Special Feature:	Image Processing Technologies for Image Monitoring Services

Vol. 5, No. 11, pp. 6–10, Nov. 2007. https://doi.org/10.53829/ntr200711sf1

Toward Intelligent Video Surveillance

Hiroyuki Arai^†, Kazuyuki Iso, Akira Kojima, Hitoshi Nakazawa, and Hideki Koike

Abstract

NTT Cyber Space Laboratories is developing image processing technologies that can extract desired information from huge amounts of video data to enable more sophisticated image-based services. It is also developing video surveillance solutions that utilize these technologies. This article overviews the image processing technologies and presents an example of an image processing solution for the financial industry.

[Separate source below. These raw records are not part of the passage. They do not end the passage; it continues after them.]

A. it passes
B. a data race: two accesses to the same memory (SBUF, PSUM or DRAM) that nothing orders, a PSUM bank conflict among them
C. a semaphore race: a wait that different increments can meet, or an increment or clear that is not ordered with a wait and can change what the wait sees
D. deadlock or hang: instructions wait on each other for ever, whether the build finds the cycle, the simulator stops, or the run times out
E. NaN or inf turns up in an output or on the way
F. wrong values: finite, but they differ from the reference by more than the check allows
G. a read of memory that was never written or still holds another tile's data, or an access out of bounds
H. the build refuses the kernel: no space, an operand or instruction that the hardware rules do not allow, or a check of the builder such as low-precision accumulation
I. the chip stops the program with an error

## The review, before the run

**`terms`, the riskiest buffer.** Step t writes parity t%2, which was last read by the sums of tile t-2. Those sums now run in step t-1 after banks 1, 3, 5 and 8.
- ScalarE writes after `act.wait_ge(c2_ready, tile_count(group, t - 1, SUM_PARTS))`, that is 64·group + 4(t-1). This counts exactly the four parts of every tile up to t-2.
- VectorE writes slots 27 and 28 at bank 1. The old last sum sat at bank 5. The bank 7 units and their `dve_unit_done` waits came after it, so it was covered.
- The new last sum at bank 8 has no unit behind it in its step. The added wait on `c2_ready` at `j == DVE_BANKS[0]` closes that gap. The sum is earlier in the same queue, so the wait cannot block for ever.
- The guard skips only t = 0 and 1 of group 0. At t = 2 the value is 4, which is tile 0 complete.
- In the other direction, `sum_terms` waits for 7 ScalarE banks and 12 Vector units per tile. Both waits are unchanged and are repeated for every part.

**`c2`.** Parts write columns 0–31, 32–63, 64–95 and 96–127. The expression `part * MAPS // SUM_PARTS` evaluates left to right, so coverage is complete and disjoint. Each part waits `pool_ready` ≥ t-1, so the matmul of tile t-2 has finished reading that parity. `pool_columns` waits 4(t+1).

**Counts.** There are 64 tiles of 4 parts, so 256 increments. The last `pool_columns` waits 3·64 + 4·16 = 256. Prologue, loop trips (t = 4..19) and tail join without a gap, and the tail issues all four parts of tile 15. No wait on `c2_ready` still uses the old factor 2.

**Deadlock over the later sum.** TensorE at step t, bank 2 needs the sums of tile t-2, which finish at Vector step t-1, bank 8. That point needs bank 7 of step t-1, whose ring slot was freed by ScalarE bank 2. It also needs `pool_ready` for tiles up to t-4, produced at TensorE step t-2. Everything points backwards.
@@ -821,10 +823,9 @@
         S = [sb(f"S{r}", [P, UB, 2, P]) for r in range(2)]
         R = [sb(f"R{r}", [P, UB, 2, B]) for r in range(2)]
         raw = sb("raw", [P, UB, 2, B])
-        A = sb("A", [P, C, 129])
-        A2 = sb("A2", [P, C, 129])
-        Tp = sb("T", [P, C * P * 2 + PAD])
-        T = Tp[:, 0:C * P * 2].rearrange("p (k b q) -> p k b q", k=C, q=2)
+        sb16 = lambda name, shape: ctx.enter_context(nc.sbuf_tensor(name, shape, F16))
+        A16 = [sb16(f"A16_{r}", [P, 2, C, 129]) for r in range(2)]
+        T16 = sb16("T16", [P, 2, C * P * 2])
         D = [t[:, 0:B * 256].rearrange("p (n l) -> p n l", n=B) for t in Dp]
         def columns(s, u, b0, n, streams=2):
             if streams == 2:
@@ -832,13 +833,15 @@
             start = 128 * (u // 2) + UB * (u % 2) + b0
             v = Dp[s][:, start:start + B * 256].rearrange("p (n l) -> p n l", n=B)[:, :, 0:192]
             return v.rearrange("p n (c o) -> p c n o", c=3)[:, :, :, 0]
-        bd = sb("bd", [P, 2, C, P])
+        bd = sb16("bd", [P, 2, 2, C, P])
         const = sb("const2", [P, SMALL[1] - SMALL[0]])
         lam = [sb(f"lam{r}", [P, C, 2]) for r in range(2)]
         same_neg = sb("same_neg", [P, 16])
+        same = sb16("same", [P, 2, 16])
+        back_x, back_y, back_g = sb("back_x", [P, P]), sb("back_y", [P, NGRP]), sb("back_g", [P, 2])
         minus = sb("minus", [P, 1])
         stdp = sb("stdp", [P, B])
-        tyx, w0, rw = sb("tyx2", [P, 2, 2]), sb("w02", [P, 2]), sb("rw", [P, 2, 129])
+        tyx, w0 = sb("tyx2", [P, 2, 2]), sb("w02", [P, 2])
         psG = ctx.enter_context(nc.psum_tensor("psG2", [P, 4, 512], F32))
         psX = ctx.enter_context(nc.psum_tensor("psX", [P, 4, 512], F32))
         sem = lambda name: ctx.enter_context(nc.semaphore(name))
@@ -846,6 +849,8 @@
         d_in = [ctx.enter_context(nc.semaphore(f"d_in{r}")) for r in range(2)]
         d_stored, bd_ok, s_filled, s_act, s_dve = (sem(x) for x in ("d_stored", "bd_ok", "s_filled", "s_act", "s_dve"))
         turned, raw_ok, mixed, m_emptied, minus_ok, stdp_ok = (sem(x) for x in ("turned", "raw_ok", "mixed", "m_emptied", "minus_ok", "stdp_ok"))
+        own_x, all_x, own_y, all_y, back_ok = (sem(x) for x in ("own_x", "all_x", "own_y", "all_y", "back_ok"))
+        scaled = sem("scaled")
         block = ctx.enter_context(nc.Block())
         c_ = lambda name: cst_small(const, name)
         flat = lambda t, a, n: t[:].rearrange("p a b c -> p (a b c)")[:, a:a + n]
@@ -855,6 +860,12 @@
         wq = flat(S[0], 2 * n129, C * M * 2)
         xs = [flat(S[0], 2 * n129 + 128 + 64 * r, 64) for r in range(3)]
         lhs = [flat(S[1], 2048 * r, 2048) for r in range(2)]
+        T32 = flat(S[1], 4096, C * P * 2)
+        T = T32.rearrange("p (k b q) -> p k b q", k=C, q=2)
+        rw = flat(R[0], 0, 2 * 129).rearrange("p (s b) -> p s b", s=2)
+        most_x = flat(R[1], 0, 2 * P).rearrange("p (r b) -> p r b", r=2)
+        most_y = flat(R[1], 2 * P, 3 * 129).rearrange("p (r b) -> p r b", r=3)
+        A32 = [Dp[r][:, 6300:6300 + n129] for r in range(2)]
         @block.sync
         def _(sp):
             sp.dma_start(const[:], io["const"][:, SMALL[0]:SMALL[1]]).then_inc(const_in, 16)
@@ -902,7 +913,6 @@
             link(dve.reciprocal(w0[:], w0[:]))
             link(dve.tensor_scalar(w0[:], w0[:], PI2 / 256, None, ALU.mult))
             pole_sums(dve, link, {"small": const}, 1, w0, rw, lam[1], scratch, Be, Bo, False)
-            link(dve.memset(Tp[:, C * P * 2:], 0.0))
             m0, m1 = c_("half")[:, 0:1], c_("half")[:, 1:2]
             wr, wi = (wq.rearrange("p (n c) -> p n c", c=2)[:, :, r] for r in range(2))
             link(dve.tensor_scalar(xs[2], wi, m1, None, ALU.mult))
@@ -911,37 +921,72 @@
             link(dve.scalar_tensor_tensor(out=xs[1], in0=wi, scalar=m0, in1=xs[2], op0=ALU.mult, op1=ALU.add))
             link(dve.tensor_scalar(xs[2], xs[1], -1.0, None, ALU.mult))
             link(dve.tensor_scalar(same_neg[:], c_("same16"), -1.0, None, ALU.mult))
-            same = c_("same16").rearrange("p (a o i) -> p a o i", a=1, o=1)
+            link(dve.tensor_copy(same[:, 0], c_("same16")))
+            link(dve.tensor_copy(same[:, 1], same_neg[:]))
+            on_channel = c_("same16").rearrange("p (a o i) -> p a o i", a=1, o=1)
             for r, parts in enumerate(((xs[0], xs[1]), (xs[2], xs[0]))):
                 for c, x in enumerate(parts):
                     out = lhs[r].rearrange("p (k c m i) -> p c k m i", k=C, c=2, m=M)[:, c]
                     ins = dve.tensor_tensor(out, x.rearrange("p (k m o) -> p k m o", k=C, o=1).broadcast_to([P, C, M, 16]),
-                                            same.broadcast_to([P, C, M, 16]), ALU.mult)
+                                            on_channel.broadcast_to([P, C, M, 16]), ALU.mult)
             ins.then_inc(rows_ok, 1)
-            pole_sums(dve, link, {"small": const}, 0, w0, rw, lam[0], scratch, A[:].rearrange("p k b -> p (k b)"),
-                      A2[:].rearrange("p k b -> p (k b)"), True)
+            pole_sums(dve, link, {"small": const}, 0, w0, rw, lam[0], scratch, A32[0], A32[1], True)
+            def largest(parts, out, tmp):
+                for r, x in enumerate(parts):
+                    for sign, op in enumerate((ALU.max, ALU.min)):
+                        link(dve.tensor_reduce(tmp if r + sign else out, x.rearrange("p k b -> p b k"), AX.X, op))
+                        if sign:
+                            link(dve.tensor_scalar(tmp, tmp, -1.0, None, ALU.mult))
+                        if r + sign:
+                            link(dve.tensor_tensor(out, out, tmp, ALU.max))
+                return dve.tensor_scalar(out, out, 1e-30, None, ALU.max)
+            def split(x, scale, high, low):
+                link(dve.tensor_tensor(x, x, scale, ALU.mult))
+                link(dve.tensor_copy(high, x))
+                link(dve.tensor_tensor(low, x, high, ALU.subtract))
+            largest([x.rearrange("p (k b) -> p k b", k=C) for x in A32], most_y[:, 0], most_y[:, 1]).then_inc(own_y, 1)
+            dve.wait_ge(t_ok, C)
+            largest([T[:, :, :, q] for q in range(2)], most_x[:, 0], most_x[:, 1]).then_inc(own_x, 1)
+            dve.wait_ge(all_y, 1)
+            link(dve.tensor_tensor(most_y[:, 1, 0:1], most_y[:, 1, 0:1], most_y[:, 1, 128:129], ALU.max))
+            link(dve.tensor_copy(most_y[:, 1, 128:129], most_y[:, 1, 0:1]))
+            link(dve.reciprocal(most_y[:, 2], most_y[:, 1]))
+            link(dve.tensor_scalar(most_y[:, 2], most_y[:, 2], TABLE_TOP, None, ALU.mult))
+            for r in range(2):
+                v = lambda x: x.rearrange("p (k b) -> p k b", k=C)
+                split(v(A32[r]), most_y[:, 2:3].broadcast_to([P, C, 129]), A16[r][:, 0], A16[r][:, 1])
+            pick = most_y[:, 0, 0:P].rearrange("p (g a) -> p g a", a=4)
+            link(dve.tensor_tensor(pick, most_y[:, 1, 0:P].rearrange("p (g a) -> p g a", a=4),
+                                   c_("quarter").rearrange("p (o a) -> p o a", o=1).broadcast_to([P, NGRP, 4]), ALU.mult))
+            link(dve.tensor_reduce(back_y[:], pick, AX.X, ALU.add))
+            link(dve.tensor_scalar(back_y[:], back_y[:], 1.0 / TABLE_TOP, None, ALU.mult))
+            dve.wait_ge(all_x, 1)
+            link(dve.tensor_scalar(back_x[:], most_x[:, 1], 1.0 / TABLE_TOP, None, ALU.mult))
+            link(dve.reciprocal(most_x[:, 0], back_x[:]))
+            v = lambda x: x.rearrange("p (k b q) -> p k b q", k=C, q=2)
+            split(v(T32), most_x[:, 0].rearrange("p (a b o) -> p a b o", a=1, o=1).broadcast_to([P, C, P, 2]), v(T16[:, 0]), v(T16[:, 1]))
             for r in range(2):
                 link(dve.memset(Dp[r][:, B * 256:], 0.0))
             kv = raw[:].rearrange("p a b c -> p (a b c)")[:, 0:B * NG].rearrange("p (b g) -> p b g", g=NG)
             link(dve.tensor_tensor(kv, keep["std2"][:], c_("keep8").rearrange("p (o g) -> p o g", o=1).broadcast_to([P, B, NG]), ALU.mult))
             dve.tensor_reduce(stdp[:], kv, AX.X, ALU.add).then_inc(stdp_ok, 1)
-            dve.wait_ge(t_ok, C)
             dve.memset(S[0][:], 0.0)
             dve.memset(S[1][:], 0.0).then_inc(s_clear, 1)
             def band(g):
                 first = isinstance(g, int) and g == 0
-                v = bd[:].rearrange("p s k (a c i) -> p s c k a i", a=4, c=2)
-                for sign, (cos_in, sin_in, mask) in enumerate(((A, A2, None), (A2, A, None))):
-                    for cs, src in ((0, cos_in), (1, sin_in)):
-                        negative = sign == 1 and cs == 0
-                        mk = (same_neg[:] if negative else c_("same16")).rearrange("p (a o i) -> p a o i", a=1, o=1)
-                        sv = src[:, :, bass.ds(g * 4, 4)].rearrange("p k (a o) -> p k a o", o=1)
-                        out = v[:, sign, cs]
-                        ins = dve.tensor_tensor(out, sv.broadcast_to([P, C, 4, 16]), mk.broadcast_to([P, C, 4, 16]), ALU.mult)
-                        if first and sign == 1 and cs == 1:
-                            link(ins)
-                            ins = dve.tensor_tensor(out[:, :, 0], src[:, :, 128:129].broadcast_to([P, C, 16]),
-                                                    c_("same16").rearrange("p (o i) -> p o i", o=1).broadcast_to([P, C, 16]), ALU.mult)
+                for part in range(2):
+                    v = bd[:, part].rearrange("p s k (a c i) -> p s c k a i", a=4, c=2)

†	NTT Cyber Space Laboratories Yokosuka-shi, 239-0847 Japan Email: arai.hiroyuki@lab.ntt.co.jp

1. Prospects for effective utilization of cameras

Video cameras have been installed in many places in response to the steady rise in concerns about crime and terrorism and corporate security requirements. The benefits that they are expected to provide include acting as a deterrent to crime, enabling analysis after crimes and incidents, and enabling the detection of crimes and dangerous situations and the issuing of warnings. In practice, however, such surveillance systems have not achieved the expected results because the amount of image data generated every day is so huge that it is virtually impossible to check it manually. Thus, there are strong demands for technology that can automatically detect important scenes in the many streams of monitoring images.

2. Approach to intelligent image monitoring

To meet the requirements of the marketplace, NTT Cyberspace Laboratories has been developing movement and face detection technologies as well as image processing technologies to assist in the monitoring process. These technologies, shown in Fig. 1, work as filters that can identify the scenes of greatest interest. Each filter can effectively and automatically identify these scenes and quickly generate warnings. These two capabilities raise the efficiency of surveillance systems and thus increase their deterrence effect.

Fig. 1. Overview of approaches.

We have also been developing image monitoring solutions to meet the needs of industry in collaboration with operating companies and developing companies at the same time as developing the image processing technologies.

3. Image processing technologies to assist monitoring

We have developed image processing technologies on the assumption that humans are the target to be monitored. The main technologies are listed below:

(1) Motion detection technology

This can reliably detect motion in an image sequence (Fig. 2). While motion detection has recently been provided by many commercial surveillance systems, problems such as false positives and negatives have not been handled well. One of the major factors degrading detection accuracy is changes in lighting. Our technology has no such drawback because it uses feature metrics that are stable in various lighting environments.

Fig. 2. Motion detection technology.

(2) Face detection technology

This can detect a human face in an image and identify the location of the face (Fig. 3). Face detection technology has already been developed to support image quality control in digital cameras. However, authentication systems and digital cameras generally target full-front faces, which makes face detection relatively easy. Until now, there has been no truly effective face detection technology for surveillance systems that capture faces from every possible angle. Our approach is to focus on the partial face, which is half the face including the nose. As a result, we have developed a face detection method that is stable against variations in face direction. We are refining this technology to further raise its accuracy.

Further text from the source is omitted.